Monday, 30 January 2012

Lumber

Thank you for your honesty
but honestly
this openness is not for me.

You've thrown my brain a bombshell of a seed
which grips at my temples and grows
into a rotten tangle of weeds
and I don't like what I see.

I've never been good at tackling the roots,
I just chop away at the surface,
and so up again my sadness shoots
taking a hold of my overactive head,
oh why can't it just let me be?

Now I'm not so sure if I have the tools
to rid myself of this terrible mess
and my pride hates to be made a fool
and yes, I wear my heart in my chest
but it's always looking to jump over the fences
one day I'll find an axe for this hideous tree.



Okay

"Okay"
sounds better
than a thousand words of truth.

Sunday, 29 January 2012

On Moving

Sorting through all of the old boxes
containing the items from years ago.
Howling like a pair of hungry foxes
my parents coo over my baby grow.
They said that they could smell my childhood
when all I could smell was the stench of dust.
I had the best upbringing a child could
and they had the best of a child's trust.
But now this place where memories were made
must be left behind to live new places
and although nostalgaic smells may well fade
I will store like photos, childhood faces.

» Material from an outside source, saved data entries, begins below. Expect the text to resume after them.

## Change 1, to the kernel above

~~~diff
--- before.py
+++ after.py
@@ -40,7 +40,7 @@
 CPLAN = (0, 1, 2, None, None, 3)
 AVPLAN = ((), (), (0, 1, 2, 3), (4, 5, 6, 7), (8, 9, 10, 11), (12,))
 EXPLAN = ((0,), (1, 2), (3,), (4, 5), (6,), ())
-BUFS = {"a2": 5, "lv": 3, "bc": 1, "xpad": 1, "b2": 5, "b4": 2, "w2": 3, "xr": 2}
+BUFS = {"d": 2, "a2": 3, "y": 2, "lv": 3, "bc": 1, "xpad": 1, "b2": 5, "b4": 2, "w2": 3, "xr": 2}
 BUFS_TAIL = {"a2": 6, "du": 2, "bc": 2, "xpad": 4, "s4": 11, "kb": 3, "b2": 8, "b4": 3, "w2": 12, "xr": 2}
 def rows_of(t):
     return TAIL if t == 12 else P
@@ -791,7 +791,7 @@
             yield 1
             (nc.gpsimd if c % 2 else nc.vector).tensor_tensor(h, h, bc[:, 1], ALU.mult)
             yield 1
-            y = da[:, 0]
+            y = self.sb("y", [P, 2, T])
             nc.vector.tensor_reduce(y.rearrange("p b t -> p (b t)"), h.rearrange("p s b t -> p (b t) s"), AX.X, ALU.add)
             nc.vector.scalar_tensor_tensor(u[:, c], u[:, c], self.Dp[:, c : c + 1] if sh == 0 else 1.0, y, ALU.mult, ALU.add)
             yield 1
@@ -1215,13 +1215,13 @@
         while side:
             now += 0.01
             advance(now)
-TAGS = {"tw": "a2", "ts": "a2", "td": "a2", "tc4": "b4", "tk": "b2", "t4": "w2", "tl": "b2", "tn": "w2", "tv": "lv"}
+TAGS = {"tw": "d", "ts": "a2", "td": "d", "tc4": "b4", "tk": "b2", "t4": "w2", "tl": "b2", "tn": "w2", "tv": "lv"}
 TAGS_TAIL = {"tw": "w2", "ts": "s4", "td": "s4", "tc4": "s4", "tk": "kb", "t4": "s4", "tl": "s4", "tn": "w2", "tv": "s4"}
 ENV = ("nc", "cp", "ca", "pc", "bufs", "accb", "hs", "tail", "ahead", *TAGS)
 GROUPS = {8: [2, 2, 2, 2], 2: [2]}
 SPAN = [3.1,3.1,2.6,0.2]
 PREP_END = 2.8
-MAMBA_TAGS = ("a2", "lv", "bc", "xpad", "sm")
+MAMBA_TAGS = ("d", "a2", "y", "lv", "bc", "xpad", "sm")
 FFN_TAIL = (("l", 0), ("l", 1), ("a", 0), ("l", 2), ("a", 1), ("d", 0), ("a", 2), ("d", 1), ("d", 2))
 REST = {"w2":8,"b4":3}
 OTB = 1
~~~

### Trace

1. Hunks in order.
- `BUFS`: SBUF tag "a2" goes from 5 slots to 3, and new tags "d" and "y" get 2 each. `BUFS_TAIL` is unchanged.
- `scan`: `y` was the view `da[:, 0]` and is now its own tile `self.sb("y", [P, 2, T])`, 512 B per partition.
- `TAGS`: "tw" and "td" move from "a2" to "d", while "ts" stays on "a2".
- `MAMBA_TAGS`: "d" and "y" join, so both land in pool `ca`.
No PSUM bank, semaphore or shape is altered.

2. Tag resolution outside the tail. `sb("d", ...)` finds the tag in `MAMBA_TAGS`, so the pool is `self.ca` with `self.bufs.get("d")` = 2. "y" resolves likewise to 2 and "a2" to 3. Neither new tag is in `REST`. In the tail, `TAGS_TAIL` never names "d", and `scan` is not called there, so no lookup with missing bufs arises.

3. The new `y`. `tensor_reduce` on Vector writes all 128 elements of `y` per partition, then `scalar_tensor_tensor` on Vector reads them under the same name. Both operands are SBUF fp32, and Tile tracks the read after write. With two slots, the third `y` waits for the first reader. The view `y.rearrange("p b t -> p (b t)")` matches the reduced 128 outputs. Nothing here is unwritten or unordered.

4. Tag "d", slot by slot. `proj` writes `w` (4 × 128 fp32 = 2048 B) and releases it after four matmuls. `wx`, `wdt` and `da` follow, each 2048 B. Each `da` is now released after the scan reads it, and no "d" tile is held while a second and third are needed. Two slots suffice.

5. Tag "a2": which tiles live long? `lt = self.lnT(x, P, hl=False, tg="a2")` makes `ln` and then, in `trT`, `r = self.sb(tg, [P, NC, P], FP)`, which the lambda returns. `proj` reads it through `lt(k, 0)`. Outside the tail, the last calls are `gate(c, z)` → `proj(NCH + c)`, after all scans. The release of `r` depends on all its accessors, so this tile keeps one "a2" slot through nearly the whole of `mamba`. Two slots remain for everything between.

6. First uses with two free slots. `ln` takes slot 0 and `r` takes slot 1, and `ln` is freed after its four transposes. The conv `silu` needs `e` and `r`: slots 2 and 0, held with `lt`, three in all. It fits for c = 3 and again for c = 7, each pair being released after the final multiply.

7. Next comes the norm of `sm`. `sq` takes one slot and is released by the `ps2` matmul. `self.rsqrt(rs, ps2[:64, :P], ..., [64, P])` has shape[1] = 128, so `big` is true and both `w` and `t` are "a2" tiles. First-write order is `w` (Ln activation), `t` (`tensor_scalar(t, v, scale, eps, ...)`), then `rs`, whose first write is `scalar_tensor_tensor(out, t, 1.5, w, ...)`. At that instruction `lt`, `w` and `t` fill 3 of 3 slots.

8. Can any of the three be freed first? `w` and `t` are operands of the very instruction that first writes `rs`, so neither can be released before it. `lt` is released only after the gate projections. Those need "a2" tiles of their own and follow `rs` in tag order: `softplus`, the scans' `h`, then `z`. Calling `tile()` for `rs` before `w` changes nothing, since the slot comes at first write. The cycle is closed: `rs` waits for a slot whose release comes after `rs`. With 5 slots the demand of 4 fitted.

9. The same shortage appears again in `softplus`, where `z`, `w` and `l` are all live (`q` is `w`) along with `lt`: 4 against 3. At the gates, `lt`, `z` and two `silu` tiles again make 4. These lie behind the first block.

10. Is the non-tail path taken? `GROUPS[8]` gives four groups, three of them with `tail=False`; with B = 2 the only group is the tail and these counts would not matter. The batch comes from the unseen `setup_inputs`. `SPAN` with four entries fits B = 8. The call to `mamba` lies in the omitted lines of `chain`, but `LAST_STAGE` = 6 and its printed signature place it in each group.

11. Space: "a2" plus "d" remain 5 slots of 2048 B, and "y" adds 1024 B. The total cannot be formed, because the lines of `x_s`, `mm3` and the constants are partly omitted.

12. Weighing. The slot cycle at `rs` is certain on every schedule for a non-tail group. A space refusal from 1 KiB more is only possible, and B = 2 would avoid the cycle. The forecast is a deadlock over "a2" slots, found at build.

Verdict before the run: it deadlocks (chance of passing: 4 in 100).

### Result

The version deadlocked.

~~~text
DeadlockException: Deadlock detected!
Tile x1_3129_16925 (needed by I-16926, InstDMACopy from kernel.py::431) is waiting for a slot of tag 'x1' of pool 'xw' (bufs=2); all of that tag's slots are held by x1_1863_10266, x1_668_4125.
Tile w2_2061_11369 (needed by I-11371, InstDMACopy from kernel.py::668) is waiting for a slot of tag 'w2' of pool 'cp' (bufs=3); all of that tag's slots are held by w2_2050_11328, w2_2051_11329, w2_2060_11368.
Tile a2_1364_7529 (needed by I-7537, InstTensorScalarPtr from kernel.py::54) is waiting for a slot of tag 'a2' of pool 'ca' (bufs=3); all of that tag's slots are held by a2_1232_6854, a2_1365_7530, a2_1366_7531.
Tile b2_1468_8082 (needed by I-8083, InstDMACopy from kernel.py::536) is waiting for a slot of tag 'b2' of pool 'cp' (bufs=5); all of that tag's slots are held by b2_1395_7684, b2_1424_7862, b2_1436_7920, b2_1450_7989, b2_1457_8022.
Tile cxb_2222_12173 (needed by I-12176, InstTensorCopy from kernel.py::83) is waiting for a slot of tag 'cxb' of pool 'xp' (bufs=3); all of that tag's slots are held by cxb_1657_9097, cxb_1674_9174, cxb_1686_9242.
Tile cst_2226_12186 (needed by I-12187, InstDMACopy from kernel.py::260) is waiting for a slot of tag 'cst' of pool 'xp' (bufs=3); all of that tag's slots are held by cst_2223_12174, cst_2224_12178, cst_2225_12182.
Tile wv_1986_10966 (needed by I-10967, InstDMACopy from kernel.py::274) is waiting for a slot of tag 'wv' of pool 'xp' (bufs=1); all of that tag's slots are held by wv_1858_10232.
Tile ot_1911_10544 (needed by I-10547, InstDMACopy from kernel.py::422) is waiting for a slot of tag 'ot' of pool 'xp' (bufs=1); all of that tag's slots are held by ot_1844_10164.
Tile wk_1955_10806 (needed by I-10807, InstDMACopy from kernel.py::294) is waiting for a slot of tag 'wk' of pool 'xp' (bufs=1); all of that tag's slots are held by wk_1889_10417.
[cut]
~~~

And I hope that when I have this new home
memory will remind me I'm not alone.

Saturday, 28 January 2012

The Winter Ends

Well lately I've been waking up
to dark skies and numb toes
and I haven't been finding the energy
to get out of bed,
it's like my blanket can protect me
from the prospects of real life.
The frost has been set for far too long
and as much as I find awe
in the scenes it creates,
the implications are becoming tiresome
and the novelty of beauty
wears off faster than the snow could melt.
I can't continue to stay home
with the upstairs light on
like that album cover
which I have worn out over winter months,
and although it speaks to me
it's all hitting a bit too close to reality.
I can't continue to be fuelled
by coffee and catharsis,
like I'm waiting out
for this bitter shift to end,
it's gotten to the point where I'm dependent
and in turn that makes me loathe myself.
I can't continue to write
about ideals and ambitions
which will never come into fruition
as much as people insist otherwise.
I can't continue to wait
to see what happens
when the winter ends.

Angels

Angels fly into my ear
and flutter their way to my brain
where they free me of my fear;
their wings willing wild thoughts to wane.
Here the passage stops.